If you’ve ever sat in a convertible and thought you couldn’t feel the wind in your hair strongly enough, McLaren might just have the car for you with its newly revealed Elva – a true open-cockpit supercar inspired by one of company founder Bruce McLaren’s 1960s racecars of the same name.

Starting at a whopping US$1.69 million – that’s getting on for $2.5 million Australian – just 399 examples of what McLaren bills as “a ferociously fast open-cockpit car” are set to be made, which, if anything, almost seems like a surprisingly high number for a car like this.

And by a car like this, I mean a car that has no roof, windscreen, or side windows at all, with these savings adding up to make this the company’s lightest car ever, helping out the weight reduction efforts already made with its carbon tub, fully-carbon bodywork, and single-hinged doors that are the smallest and lightest McLaren has ever fitted to a car. Curiously, its actual kerb weight hasn’t been confirmed, but they have still laid this claim out there regardless.

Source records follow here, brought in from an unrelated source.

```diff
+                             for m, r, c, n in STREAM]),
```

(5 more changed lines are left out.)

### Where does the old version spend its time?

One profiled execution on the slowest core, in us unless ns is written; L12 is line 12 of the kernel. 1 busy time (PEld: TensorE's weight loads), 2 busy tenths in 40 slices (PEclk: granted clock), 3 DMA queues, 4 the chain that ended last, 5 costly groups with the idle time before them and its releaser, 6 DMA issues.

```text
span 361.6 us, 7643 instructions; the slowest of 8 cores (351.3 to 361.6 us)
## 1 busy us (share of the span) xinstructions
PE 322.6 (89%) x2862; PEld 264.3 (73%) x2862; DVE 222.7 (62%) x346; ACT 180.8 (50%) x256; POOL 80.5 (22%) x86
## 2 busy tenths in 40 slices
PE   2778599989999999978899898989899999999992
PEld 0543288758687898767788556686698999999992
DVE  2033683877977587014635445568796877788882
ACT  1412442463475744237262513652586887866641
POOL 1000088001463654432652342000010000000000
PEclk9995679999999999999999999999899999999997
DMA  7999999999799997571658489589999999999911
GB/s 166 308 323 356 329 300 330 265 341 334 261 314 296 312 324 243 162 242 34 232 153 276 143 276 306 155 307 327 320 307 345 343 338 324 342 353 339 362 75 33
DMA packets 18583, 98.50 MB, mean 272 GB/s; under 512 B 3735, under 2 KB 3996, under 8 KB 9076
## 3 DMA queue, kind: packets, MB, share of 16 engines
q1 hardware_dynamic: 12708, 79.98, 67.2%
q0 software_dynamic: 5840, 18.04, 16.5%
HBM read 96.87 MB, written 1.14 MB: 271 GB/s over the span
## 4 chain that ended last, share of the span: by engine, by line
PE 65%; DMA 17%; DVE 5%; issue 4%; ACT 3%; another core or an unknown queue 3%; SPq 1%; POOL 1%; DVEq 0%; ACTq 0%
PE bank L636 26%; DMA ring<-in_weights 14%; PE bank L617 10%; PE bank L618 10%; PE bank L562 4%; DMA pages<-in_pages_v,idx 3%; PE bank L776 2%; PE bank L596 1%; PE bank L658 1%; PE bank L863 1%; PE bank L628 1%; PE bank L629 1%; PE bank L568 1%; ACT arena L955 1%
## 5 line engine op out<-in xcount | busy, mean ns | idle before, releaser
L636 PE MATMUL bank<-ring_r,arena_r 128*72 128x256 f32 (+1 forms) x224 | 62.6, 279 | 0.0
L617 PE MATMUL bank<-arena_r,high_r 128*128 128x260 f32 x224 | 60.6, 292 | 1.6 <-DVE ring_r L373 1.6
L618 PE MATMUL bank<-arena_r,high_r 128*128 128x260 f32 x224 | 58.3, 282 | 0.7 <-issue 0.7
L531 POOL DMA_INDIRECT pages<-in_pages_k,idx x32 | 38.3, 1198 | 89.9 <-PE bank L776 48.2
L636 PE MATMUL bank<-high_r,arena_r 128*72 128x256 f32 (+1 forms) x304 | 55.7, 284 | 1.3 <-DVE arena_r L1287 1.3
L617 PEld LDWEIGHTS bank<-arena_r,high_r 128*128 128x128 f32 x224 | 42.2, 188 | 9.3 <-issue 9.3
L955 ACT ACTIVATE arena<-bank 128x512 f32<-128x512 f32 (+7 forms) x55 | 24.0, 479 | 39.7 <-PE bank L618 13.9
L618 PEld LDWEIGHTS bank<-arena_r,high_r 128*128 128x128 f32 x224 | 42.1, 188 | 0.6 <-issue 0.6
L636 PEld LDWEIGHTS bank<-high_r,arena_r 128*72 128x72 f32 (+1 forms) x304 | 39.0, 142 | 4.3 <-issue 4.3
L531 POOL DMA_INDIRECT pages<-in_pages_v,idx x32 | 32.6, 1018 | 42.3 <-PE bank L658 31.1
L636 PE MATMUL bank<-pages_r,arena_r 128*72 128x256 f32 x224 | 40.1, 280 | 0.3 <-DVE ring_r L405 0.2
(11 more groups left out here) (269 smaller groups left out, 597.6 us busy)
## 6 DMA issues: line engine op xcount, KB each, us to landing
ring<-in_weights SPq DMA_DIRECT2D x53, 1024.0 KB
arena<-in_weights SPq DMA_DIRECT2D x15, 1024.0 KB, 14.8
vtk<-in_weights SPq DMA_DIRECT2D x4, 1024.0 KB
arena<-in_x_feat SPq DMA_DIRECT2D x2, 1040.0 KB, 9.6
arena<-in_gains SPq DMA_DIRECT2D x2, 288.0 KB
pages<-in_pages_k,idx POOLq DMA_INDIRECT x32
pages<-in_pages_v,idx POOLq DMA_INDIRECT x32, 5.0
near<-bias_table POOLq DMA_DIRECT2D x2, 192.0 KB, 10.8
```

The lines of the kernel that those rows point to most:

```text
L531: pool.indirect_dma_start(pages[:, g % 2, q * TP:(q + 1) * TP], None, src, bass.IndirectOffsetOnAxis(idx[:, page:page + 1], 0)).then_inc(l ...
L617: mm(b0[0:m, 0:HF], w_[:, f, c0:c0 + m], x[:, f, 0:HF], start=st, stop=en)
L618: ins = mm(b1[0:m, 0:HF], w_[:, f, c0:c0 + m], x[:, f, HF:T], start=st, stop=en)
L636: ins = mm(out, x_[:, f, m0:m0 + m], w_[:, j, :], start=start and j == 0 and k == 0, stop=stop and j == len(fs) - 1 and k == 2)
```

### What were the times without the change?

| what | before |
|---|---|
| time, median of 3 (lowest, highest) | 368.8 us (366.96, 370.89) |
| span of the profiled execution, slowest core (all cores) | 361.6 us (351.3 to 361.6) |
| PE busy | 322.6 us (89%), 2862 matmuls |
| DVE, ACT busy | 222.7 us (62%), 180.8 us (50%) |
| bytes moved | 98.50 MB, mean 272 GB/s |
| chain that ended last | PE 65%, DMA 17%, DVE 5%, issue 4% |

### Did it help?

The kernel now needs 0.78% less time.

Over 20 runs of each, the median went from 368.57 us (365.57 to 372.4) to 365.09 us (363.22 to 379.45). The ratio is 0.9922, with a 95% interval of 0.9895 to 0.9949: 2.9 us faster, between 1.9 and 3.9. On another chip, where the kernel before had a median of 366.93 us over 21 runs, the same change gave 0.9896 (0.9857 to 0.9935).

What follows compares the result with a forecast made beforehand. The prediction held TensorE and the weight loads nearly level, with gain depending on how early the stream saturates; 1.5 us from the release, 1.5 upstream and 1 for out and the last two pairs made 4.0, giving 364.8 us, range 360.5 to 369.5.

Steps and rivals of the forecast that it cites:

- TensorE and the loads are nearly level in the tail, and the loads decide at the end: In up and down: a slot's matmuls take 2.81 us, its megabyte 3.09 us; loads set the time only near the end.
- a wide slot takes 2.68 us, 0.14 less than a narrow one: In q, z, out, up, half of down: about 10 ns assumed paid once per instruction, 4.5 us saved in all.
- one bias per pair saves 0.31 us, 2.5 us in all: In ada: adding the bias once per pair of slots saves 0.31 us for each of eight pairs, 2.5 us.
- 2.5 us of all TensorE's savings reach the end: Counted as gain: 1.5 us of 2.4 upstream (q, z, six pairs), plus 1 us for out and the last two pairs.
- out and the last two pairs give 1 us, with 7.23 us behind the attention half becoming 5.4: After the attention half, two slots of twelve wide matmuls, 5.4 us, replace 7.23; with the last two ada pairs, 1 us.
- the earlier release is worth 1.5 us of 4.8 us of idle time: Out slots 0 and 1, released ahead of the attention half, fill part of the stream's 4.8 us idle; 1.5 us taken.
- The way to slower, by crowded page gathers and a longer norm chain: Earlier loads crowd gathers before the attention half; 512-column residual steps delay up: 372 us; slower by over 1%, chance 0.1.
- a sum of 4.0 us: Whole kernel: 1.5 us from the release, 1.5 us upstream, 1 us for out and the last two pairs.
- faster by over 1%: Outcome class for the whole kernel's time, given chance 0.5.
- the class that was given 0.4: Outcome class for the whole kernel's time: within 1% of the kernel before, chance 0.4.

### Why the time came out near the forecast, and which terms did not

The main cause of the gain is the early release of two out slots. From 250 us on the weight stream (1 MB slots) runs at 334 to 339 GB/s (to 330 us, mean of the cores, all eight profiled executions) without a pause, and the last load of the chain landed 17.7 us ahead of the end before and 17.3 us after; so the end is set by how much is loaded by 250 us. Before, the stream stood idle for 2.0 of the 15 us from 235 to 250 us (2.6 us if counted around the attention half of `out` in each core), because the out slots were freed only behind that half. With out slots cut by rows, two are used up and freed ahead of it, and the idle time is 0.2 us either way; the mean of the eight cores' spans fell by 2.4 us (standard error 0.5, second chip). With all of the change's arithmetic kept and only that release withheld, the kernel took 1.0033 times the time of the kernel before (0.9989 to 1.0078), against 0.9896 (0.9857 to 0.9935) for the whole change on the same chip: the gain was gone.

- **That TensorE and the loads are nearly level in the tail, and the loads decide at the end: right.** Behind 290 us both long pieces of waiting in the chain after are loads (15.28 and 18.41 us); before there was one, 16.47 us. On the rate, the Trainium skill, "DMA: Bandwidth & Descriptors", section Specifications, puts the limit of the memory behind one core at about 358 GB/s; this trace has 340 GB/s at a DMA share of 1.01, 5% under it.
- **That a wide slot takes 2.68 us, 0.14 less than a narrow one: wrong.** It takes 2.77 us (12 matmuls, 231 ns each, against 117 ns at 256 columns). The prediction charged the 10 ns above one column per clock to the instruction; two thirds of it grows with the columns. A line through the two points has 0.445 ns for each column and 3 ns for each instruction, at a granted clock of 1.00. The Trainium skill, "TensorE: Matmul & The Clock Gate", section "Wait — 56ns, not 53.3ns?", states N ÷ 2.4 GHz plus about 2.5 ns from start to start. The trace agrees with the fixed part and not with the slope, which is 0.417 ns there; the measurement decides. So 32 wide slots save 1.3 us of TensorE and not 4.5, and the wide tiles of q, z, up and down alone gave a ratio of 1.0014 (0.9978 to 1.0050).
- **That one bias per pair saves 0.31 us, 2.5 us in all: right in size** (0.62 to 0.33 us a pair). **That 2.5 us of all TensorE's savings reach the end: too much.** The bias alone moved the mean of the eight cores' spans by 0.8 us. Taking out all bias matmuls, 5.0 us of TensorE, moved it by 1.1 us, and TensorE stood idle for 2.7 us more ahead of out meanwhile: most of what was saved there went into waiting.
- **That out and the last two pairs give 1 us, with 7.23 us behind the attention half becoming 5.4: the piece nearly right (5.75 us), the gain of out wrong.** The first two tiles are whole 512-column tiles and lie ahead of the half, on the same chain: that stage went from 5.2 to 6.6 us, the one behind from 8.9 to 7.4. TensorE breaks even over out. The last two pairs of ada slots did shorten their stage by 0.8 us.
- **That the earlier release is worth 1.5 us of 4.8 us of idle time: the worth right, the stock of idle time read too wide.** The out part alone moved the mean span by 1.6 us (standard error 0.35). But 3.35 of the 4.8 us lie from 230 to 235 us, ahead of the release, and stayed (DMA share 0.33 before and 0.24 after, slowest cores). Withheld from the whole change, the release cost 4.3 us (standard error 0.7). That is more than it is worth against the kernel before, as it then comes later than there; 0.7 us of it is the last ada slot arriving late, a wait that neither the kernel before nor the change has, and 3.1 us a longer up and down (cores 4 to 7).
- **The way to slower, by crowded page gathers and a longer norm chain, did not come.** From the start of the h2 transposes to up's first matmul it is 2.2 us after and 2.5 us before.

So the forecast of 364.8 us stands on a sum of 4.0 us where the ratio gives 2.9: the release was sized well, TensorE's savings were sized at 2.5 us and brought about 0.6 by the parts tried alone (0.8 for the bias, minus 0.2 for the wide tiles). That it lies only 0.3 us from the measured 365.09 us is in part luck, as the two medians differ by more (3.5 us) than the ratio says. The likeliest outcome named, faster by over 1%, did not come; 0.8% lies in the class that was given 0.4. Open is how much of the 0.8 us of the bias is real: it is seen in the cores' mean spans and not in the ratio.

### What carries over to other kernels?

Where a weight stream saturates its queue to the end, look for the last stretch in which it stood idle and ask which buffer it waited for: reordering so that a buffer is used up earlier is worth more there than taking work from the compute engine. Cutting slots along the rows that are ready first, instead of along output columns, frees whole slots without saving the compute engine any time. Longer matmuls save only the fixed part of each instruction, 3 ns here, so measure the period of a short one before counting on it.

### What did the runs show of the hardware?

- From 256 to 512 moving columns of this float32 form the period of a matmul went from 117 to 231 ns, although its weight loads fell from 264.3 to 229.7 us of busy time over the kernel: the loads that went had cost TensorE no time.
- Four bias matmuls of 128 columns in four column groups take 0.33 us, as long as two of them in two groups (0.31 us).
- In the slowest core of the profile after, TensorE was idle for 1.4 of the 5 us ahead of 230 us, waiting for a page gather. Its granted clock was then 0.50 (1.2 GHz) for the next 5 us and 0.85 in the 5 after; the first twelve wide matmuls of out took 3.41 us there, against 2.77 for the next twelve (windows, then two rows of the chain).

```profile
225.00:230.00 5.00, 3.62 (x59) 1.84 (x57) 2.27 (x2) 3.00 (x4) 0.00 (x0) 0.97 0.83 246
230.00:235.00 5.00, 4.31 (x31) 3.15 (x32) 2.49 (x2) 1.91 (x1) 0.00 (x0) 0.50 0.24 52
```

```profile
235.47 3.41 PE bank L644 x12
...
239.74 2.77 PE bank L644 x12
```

There are a few very exciting numbers that have been confirmed, however. Power? A round 600kW and 800Nm from a mid-mounted 4.0-litre twin-turbocharged V8. 0-100km/h? Less than three seconds. 0-200km/h? A mere 6.7 seconds.

Of course, these figures would change if you option on a windscreen – something customers will be able to do in certain markets, and it wouldn’t be surprising for some stricter countries, like here in Australia, to mandate the fitment of one – but the Elva’s design has clearly been oriented around there being a lack of one in front of the open cabin.

To protect occupants from having their faces turn inside out at the blistering speeds its capable of, special air channels through the nose of the car that direct air over the passenger’s heads is intended to keep occupants from being blown about too much, and an active air deflector positioned after the air channel exit in front of the dashboard rises around 15cm out of the dashboard to counter for the wind at higher speeds. Hopefully, it’ll be to the benefit of taller drivers out there, too.

The Elva, right, pictured alongside its namesake, the McLaren-Elva M1A

The aerodynamic details don’t end there, either, as the Elva also features an active rear wing and a completely flat undercarriage to help it cut through the air and stick to the tarmac like glue.

Aside from a lack of window switches, the Elva’s ‘interior’ looks pretty par for the course for the current McLaren range in terms of the portrait-oriented infotainment system and digital gauge cluster. However, more unique options such as six-point race harnesses and extra-grippy and hydrophobic ‘Ultrafabric’ upholstery are available. The small storage space behind the cockpit is billed as being able to fit two helmets, by the way.

If you’re lucky enough to ever see one of these things on the road, which will no doubt be a very rare occurrence, don’t expect it to be until around this time next year, with initial deliveries scheduled for late 2020. There’s no word as to whether it’ll be available – or even legal – in Australia as yet.